GROUP OF 13 – THROUGH THE ALLEYS OF TIME
8 February - 2 June
From February to June visitors to the Museum of Russian Impressionism have the chance to cast a backwards glance ‘through the alleys of time’ to Russian art of the 1930s — to the world of early Soviet intellectuals and aesthetes, the artists who comprised the Group of 13.
Their graphic and pictorial works featuring dynamic city life reflects the art of the old masters,yet also the principles of Impressionism nd Post-Impressionism. Guest curator Nadezhda Plungian offers a new reading of the works of Vladimir Milashevsky and Daniil Daran, Tatyana Mavrina and Nikolai Kuzmin, Nadezhda Udaltsova and Alexander Drevin. The story of this group will be complemented with works by Edgar Degas, Jean-François Millet and Othon Friesz, with whom the ‘13’ conducted a conceptual dialogue.
Named after the number of participants in their first exhibition, the Group of 13 (1929–1931) officially existed for only a few years, but the artists’ friendship and creative quest continued until the 1970s. This project will increase our knowledge of masters who chose the format of documentary drawing, chamber painting and book illustration for their statements. In contrast to the exemplary subject matter of the socialist realists, the Group of 13’s main theme was the changing everyday life: city streets and intersections with trams and people hurrying about their affairs, parks and racecourses, water stations and beaches.
Rather than reconstructing the group’s exhibitions, the museum will recreate the art laboratory in which the ‘style of the 13’ was formed and developed — a quick sketch from life, consonant with the speed of the modern age, often scribbled with a pen feather or match, without preparation or subsequent refinement. The artists did not continue the experiments of the avant-garde and distanced themselves from the tasks of proletarian art, instead their art reworked the techniques of masters from past eras and early European modernism: from Rembrandt’s intense shadows and Francisco Goya’s expressive strokes to the colour line of Edgar Degas or the instant interpretations of the Impressionists.
The eleven thematic sections of the exhibition will introduce the main representatives of the ‘13’ and outline key factors of the context in which the group worked. Part of the exhibition will be dedicated to the Leningrad circle of the poet Mikhail Kuzmin and self-taught artists Yuri Yurkun and Olga Arbenina-Hildebrandt. A separate topic will be book illustration, to which the Group of 13 brought their ‘fast drawing’ technique. On the third floor the museum will display paintings and graphics from post-war years.

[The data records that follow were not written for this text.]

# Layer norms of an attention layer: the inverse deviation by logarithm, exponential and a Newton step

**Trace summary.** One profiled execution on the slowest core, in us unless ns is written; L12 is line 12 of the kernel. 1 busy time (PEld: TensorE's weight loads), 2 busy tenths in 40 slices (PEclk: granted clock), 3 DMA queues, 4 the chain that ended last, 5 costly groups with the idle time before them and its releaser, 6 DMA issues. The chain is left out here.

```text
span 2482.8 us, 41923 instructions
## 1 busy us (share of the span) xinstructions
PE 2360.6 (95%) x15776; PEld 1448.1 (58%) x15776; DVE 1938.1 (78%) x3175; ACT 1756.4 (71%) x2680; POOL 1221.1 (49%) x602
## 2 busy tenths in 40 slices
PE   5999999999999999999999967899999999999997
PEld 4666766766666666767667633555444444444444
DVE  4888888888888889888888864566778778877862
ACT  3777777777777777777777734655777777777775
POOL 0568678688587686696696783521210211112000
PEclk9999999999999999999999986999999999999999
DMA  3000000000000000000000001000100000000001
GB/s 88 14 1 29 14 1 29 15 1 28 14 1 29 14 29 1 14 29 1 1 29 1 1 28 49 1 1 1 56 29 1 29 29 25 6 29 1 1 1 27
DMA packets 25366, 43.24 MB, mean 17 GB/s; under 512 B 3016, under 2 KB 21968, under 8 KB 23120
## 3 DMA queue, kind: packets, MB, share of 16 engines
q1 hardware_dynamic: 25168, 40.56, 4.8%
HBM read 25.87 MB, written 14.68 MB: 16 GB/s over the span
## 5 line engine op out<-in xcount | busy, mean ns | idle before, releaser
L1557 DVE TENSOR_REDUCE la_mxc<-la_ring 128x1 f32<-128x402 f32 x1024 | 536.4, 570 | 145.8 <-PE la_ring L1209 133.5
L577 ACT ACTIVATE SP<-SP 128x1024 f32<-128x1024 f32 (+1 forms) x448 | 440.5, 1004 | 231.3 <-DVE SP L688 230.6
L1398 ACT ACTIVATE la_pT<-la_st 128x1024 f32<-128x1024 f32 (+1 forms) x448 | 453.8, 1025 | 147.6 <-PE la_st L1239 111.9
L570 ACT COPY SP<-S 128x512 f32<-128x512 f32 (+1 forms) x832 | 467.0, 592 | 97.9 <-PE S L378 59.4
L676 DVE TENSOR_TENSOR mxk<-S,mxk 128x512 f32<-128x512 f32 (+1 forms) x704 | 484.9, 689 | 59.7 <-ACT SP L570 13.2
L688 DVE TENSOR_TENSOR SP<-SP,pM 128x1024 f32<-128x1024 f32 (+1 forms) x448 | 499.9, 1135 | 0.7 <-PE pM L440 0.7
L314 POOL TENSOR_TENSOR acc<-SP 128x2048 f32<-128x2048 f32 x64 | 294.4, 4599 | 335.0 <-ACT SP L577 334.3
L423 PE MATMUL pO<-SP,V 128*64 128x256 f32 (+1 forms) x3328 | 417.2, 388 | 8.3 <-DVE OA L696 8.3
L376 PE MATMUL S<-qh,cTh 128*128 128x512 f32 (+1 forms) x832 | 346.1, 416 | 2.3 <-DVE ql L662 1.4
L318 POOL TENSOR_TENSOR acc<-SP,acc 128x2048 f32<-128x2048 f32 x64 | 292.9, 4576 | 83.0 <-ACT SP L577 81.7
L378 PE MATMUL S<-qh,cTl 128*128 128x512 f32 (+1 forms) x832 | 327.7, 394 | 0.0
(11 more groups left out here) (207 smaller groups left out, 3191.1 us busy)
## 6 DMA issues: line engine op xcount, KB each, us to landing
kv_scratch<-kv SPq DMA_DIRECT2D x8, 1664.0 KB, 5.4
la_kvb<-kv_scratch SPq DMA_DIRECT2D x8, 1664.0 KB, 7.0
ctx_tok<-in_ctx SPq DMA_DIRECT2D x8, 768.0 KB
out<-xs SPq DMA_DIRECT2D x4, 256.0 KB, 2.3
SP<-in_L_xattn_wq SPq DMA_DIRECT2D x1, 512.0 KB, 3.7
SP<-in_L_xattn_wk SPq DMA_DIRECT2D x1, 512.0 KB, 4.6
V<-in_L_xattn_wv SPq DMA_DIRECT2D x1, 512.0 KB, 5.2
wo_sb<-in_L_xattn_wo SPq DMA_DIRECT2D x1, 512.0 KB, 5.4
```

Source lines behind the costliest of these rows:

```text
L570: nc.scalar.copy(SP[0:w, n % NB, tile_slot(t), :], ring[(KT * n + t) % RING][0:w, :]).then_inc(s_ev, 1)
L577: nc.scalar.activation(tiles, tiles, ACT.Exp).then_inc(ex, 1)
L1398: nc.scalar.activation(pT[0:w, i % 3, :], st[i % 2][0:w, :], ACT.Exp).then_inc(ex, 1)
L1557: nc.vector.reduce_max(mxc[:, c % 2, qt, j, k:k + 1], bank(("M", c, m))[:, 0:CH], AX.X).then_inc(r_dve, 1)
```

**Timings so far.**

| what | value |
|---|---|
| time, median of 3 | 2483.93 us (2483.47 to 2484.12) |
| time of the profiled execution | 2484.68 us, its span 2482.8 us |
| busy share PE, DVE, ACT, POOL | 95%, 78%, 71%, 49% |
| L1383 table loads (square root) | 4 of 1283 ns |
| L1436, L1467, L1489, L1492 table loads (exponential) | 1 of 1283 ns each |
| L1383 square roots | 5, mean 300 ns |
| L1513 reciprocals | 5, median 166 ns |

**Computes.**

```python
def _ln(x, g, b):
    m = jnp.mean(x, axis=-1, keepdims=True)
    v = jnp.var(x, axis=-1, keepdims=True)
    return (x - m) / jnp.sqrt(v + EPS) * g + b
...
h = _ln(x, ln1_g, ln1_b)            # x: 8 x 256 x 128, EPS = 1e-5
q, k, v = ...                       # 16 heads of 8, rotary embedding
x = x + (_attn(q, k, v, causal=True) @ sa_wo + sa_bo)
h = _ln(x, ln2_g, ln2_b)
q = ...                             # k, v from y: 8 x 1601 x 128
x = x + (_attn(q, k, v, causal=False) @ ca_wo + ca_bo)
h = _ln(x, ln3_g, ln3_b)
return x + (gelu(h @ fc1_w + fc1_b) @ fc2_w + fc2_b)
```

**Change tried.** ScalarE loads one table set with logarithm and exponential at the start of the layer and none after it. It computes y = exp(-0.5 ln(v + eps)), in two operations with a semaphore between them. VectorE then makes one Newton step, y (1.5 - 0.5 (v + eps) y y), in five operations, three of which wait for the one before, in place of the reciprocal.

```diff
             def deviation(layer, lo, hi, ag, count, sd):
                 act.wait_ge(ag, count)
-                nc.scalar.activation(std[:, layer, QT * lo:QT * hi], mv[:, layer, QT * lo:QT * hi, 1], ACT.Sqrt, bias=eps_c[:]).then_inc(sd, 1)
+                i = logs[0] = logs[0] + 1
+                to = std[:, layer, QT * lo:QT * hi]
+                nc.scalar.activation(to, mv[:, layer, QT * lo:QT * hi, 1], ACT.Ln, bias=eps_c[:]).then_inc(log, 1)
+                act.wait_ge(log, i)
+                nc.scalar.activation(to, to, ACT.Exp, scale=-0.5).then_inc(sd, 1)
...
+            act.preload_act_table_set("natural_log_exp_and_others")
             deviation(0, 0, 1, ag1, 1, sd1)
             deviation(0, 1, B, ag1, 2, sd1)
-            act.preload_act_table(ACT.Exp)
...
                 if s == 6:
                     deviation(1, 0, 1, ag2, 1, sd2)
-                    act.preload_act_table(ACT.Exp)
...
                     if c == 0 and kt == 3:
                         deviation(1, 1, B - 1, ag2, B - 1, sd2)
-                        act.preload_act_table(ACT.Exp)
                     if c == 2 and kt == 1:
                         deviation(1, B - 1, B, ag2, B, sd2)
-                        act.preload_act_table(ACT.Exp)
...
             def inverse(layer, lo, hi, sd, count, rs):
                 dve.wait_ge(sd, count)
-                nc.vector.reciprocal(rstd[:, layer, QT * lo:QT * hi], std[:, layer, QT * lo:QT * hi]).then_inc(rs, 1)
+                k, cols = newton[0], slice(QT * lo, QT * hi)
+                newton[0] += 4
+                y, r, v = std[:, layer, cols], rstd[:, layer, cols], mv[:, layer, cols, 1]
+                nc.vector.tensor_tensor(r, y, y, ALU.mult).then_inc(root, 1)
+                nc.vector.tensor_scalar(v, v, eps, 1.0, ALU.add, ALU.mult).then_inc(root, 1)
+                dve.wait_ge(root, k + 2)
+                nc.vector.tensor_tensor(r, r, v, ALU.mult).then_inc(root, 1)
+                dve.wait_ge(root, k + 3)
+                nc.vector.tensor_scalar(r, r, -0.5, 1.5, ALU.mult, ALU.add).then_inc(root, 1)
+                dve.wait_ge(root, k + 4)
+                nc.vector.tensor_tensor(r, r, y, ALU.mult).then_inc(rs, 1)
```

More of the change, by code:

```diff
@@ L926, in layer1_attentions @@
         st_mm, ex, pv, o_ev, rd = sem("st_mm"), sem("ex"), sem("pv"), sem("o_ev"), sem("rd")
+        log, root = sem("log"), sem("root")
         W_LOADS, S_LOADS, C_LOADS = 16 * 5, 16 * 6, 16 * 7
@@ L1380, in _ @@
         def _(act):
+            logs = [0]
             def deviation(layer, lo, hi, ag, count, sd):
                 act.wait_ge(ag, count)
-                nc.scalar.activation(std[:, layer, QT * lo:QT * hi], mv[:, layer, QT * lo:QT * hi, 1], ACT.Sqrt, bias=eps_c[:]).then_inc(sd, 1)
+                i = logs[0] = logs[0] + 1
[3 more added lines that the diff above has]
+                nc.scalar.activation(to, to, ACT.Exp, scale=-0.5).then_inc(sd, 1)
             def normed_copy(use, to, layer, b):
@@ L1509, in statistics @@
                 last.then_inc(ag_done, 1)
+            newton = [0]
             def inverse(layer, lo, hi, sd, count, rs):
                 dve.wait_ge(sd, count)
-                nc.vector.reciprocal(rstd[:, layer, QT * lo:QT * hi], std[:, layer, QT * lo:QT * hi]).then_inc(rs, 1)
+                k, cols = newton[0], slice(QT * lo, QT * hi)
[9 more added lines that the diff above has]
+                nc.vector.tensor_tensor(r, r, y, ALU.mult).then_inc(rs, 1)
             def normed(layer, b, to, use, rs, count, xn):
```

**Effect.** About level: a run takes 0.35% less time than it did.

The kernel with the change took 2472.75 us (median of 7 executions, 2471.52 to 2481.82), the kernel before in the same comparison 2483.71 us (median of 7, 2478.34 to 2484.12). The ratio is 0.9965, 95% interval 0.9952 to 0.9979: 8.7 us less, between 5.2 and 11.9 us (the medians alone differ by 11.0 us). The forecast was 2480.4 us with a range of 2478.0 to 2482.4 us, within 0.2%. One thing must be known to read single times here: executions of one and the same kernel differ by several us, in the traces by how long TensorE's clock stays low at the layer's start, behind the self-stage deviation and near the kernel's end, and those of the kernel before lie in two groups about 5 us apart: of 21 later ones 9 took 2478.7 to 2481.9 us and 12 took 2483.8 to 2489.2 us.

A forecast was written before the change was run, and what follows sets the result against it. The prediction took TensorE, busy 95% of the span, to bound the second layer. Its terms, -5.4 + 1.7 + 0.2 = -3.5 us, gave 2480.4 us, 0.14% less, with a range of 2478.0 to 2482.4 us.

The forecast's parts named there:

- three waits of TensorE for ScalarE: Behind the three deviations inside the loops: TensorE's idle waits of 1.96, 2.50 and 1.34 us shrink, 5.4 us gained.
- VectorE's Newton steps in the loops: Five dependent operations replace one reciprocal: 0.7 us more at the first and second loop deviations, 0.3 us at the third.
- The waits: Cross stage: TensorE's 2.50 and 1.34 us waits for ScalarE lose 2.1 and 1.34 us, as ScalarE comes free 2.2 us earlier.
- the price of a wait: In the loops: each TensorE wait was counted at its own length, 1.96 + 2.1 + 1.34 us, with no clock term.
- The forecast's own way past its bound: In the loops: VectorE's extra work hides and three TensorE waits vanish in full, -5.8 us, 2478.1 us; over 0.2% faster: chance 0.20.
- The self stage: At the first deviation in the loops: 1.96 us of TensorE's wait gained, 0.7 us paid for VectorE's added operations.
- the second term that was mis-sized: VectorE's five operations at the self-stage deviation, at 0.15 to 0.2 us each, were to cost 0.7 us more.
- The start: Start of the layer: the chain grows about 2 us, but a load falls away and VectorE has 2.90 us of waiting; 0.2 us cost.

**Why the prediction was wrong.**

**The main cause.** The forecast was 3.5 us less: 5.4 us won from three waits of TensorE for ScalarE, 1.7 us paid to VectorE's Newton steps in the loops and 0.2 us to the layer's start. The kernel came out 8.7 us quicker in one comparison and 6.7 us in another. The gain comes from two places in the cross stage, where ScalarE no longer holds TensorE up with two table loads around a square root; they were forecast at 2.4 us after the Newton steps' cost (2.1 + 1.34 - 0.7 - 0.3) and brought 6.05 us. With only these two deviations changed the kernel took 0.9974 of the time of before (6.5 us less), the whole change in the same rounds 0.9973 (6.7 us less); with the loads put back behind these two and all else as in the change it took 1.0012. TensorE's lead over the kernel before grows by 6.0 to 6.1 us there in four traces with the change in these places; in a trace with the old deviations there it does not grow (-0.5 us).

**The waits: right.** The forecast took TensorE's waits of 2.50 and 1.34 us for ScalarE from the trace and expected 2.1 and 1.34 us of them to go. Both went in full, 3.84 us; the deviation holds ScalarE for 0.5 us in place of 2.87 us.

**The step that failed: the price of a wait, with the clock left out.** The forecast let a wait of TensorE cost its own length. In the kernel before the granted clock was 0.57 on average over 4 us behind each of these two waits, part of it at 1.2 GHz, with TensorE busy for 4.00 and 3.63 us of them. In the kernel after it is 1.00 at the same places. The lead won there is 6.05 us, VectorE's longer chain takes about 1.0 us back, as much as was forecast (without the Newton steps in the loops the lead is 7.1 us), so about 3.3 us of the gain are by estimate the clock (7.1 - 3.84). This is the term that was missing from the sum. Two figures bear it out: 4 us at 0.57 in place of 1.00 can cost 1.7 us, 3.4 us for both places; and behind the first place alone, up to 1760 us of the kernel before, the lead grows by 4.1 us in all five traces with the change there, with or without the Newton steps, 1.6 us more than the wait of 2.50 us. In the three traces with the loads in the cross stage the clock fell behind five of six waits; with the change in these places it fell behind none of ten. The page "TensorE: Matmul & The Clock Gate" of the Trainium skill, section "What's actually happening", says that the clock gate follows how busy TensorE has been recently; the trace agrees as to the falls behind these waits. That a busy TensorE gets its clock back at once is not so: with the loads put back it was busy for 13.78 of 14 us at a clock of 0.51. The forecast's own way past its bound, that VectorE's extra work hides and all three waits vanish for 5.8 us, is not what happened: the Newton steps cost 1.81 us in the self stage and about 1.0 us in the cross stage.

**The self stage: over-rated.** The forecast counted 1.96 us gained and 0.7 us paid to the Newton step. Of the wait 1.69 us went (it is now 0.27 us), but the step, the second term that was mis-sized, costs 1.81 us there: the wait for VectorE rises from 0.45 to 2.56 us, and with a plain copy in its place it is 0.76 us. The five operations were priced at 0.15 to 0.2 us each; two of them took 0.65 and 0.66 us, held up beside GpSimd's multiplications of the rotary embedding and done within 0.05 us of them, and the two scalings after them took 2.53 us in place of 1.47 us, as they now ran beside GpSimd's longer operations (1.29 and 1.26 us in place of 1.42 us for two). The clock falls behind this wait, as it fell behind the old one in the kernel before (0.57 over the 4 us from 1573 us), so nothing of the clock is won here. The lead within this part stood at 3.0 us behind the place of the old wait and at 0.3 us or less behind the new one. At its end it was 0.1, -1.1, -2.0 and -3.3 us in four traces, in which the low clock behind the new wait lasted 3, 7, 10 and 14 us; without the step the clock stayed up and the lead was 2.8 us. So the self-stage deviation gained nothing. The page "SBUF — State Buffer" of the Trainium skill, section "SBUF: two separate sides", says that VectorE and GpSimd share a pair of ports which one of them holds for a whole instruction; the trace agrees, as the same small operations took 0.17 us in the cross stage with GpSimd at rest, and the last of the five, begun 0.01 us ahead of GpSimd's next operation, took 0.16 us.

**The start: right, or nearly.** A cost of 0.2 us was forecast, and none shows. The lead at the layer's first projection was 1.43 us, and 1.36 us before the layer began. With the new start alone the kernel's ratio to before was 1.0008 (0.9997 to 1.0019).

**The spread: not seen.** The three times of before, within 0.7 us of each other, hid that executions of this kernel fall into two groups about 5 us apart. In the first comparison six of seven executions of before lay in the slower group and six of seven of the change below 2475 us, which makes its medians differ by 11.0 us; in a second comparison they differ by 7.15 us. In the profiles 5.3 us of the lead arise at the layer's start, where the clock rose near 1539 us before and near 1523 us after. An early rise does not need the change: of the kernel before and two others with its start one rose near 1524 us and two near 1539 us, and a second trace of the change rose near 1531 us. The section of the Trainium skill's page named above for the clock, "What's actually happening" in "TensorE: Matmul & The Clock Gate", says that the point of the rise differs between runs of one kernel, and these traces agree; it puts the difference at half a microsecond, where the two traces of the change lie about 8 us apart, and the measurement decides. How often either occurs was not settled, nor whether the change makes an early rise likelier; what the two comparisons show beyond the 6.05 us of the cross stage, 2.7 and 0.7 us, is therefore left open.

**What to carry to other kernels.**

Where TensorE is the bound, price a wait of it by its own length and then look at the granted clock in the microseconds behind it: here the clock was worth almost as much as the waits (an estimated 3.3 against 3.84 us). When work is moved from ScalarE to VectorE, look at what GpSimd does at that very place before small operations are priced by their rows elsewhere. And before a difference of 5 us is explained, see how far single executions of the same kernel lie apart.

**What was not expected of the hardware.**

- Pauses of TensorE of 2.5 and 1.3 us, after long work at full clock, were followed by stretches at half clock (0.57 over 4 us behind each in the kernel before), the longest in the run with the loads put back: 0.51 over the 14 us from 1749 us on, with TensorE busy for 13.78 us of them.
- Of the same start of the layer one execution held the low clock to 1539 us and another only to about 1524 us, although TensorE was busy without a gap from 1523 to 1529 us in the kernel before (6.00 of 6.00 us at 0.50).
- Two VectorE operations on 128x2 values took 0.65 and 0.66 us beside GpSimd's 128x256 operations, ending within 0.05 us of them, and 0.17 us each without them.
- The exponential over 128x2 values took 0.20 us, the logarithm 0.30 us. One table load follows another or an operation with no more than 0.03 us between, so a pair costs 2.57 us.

Visitors will be treated to a number of discoveries: rarely exhibited works by Roman Semashkevich and Valentin Yustitsky, complemented by artistic dialogues with Maurice de Vlaminck and Louis Valtat. Also for the first time, we present a picturesque portrait of ‘13’ participant Antonina Sofronova by Vladimir Milashevsky, who is known primarily for his graphic works.
This is the first large-scale presentation of art by the Group of 13, with items from museum collections including the State Russian Museum, the State Tretyakov Gallery, the Pushkin State Museum of Fine Arts, and others. More than 300 works of graphics, painting, decorative and applied arts, and books from 17 museums and 13 private collections comprise a multi-layered tale about the fate of independent Soviet artists.
The articles collected in the catalogue by curator Nadezhda Plungian, art historians Marina Borovskaya and Alexey Petukhov, and collector and book culture researcher Mikhail Seslavinsky will complement our understanding of the Group of 13 and its place in the Soviet artistic environment, the connections with the Saratov creative community and the participants’ passion for European masters. This publication will also include archival documents and photographs, some published for the first time.
In 2024 the Art, Science and Sport Charitable Foundation will become a partner of the museum’s inclusive programme as part of ‘Un Certain Regard’, a support programme for the visually impaired. Tactile stations for blind and visually impaired visitors will be set up for a number of works in the exhibition. Upon completion of the project these models will become part of the permanent exhibitions at regional museums. The project will be accompanied by an extensive educational programme with events for adults, children and adolescents, as well as inclusive activities.
Curator: Nadezhda Plungian — PhD in History of Art, curator, teacher at the Higher School of Economics.